Hi. Thank you all for the interesting replies. Here are my two concerns:
1. The output of schema compiling
>From the schema spec, a schema document can include/import other schema
documents, and the combination of all these schema documents is the final
"schema" that an xml instance is validated against. So it seems reasonable
that the output of schema compiling is such big "schema". But remember that
the spec only cares about validation, not grammar caching.
As Neil Graham pointed out (and as the spec intended), a grammar (a set of
declarations bound to a certain namespace) is identified by a namespace.
And such "grammar" should be the minimum unit to be built and cached.
If we put all declarations from different namespaces in one big "schema"
object, then there is no (easy) way to just cache the declarations from a
certain namespace. It's reasonable to expect that if A imports C and B
imports C, then C should be reused instead of being parsed again. And I did
see requirements for such reuse.
So my take is that the output should be a set (array) of "grammar"s. They
serve the same purpose as a big "schema", but it's easy to take just one of
them and reuse it.
2. One/many schema grammar(s) for a namespace (or no-namespace)
While applications want extreme flexibility from the parser, should we
extend such flexibility to a degree that for a given namespace, there could
be more than one corresponding grammars? Though the spec doesn't forbid
this, but it allows (and to some degree, encourage) the parser to have a
one-grammar-per-namespace rule.
For example, a grammar for namespace N is already known to the parser, then
it sees an element from N. Does the parser use that known grammar, or does
it ask the application for another one? Another example: A imports B and C,
then both B and C import D. Does the parser ask the application for D twice
(which might result in two different D's, and note that it would be an
error if the two D's have element declarations of the same name)?

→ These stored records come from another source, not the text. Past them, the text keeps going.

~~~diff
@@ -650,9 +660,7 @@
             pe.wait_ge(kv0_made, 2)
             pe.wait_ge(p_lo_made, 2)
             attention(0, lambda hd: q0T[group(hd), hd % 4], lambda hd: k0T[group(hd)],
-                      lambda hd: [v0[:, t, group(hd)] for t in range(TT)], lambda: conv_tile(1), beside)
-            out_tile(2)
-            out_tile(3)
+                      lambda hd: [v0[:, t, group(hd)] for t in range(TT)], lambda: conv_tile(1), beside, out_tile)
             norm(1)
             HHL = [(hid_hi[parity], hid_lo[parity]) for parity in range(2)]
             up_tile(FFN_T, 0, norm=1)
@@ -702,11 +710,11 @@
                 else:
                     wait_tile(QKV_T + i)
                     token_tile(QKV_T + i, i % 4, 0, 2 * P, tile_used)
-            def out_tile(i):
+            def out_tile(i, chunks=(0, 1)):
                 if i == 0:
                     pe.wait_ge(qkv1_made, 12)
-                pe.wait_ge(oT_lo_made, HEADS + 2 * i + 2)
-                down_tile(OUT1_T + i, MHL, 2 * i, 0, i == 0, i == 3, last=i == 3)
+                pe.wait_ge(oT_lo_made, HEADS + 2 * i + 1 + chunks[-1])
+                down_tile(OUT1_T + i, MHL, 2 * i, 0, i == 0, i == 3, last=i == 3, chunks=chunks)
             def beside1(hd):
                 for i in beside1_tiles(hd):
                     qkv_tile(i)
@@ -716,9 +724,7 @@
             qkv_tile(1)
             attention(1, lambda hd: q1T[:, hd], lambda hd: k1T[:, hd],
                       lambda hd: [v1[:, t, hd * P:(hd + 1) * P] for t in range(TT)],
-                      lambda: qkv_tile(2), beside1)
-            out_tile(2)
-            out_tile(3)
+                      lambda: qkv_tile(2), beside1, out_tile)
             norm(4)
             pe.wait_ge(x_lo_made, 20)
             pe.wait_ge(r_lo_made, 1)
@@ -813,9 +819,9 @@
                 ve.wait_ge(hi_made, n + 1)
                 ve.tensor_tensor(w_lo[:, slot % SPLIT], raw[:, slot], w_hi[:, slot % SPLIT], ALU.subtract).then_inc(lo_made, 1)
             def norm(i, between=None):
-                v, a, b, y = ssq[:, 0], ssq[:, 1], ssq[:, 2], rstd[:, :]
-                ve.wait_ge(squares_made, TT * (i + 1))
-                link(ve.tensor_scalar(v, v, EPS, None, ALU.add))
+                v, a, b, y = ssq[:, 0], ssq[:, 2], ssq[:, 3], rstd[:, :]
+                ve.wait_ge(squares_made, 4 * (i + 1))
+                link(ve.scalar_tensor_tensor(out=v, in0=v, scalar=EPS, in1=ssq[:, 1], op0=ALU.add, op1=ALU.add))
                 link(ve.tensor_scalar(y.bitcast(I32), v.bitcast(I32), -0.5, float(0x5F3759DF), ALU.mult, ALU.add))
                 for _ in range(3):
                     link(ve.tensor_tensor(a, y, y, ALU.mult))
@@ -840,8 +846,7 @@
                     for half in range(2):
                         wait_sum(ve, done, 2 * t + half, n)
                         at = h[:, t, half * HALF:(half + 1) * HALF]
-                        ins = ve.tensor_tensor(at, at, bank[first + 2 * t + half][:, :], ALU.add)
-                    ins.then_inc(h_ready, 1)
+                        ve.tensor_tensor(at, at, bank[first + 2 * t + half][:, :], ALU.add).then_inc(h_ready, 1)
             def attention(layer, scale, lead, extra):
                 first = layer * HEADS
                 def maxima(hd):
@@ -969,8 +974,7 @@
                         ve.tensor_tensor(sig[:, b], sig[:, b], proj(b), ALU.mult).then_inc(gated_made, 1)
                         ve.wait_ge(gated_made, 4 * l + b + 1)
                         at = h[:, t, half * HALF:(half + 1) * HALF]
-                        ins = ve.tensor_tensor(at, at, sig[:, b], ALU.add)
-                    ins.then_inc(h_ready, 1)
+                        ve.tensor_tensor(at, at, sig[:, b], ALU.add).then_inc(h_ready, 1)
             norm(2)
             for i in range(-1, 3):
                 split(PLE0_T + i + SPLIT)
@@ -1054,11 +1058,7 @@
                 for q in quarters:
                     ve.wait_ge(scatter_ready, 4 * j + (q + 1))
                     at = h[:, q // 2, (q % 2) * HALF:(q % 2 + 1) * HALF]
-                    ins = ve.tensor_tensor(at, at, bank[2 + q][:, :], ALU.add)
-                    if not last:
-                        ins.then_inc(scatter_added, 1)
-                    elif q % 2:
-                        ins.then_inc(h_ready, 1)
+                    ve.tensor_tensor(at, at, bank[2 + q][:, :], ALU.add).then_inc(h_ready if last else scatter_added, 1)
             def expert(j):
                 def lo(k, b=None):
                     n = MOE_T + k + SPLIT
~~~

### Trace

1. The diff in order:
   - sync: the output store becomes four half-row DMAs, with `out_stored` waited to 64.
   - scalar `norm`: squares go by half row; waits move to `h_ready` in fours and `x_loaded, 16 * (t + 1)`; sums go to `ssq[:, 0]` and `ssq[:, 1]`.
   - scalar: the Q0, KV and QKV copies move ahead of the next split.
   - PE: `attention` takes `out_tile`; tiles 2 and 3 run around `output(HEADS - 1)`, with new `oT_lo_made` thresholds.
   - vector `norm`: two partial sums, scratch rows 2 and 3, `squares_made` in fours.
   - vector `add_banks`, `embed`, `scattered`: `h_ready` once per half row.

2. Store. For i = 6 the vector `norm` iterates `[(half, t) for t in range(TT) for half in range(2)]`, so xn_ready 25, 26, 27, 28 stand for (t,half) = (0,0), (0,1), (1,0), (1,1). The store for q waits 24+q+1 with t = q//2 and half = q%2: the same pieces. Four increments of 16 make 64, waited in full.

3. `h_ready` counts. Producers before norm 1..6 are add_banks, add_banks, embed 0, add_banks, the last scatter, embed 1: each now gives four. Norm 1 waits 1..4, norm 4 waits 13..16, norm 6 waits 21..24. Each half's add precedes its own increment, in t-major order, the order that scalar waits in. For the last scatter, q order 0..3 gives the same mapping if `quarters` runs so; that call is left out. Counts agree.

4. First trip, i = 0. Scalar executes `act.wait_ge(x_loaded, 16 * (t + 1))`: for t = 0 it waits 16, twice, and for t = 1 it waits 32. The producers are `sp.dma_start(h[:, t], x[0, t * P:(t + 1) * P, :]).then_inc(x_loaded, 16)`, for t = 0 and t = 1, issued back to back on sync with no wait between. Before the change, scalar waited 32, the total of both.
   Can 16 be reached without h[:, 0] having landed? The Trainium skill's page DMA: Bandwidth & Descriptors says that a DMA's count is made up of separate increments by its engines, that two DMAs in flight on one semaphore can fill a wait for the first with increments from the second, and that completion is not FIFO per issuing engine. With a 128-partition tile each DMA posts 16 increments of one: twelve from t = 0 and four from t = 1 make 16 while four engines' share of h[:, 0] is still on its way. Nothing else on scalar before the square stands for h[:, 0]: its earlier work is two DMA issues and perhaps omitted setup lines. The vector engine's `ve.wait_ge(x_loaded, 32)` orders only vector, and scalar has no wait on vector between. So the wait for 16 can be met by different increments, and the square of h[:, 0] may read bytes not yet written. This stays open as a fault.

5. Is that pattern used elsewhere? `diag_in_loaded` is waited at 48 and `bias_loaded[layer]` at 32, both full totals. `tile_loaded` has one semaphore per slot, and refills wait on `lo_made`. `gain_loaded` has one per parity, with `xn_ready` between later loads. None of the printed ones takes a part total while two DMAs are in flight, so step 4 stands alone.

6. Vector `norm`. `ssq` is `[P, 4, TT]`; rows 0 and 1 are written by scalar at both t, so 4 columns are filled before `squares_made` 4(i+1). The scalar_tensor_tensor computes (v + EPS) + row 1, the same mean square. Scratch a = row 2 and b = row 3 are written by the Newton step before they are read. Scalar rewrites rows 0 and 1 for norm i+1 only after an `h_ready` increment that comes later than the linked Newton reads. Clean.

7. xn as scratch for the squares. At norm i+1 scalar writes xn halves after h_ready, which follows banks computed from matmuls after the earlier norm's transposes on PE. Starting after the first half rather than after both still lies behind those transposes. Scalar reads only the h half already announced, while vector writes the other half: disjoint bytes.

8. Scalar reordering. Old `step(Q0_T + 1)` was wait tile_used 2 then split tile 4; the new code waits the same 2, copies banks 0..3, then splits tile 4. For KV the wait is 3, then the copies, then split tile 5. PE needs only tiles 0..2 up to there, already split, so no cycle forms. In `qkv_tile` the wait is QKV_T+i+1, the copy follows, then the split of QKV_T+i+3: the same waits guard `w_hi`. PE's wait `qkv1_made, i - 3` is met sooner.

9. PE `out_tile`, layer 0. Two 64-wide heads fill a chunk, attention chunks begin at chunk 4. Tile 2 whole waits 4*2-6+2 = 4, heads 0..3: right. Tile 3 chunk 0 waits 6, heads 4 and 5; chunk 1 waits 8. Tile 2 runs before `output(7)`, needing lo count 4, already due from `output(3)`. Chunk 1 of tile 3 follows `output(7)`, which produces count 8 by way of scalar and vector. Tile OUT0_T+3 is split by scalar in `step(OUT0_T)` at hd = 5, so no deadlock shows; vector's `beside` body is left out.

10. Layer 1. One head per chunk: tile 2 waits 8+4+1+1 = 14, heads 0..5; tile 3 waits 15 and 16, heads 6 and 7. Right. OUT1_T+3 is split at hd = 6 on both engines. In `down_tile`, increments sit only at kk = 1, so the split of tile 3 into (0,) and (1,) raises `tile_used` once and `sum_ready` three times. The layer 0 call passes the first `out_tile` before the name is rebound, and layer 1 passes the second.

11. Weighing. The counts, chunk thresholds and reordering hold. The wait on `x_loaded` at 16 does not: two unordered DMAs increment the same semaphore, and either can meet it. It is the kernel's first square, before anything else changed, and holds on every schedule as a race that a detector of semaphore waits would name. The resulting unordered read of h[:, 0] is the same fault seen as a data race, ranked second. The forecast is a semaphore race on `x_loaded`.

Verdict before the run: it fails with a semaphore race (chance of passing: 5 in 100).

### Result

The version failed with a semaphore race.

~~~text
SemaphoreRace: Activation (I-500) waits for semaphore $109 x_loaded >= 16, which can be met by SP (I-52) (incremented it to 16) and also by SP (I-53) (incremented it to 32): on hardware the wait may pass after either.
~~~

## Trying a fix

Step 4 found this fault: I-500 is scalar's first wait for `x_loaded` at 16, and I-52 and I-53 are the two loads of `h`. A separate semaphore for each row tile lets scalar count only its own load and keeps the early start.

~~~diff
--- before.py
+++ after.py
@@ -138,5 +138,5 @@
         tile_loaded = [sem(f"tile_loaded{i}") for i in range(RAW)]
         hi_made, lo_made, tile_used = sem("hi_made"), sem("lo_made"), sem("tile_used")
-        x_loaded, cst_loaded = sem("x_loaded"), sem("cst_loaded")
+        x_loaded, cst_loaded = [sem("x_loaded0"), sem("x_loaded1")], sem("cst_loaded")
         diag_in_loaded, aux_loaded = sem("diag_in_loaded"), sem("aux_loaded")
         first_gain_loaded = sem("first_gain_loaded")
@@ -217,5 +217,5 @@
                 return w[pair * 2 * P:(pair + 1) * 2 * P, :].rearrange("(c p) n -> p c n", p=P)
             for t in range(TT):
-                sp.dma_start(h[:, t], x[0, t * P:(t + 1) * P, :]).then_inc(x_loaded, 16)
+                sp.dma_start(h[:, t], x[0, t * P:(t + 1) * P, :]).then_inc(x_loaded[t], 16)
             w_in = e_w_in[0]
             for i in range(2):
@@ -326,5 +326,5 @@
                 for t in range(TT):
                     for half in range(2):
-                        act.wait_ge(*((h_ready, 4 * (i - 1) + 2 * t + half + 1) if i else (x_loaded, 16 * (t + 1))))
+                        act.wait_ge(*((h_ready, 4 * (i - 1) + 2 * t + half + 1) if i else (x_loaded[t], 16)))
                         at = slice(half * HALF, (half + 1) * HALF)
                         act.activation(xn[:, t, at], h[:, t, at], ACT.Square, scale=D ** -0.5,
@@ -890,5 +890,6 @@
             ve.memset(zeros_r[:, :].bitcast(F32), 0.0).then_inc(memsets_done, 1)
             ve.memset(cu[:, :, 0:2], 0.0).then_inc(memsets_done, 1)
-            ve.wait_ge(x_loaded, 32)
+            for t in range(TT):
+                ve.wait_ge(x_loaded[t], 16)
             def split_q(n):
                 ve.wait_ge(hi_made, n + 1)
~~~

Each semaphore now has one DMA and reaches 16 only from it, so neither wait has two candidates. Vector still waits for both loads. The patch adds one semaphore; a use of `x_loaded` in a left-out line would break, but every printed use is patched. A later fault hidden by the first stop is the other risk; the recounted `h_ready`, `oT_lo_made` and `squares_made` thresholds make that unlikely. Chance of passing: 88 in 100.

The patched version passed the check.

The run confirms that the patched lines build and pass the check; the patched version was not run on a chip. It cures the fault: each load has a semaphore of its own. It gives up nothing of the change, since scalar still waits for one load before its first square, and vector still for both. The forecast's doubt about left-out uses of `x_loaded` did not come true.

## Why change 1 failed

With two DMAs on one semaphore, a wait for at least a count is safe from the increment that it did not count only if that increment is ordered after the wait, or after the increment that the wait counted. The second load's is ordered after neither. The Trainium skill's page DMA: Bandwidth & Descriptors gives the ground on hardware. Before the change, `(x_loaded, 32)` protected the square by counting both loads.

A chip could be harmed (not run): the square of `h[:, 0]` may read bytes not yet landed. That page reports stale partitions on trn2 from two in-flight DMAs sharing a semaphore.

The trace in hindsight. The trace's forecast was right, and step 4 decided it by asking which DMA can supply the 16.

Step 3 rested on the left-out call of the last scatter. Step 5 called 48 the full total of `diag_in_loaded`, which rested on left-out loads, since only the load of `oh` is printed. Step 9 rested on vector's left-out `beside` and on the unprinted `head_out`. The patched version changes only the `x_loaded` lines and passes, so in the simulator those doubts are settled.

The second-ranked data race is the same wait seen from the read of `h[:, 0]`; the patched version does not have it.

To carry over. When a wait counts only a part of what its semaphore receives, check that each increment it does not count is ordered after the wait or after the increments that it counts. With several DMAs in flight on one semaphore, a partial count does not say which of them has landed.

Of course, the parser can manage to handle all such cases, but it makes the
parser unnecessarily complicated. If you really need the two D's, you can
always have a simple schema to include both of them.
This is just from the parser's point of view. The application can have any
number of grammars for a certain namespace, and manage them in any way it
wants. But only one of all such grammars can be seen by a parser instance.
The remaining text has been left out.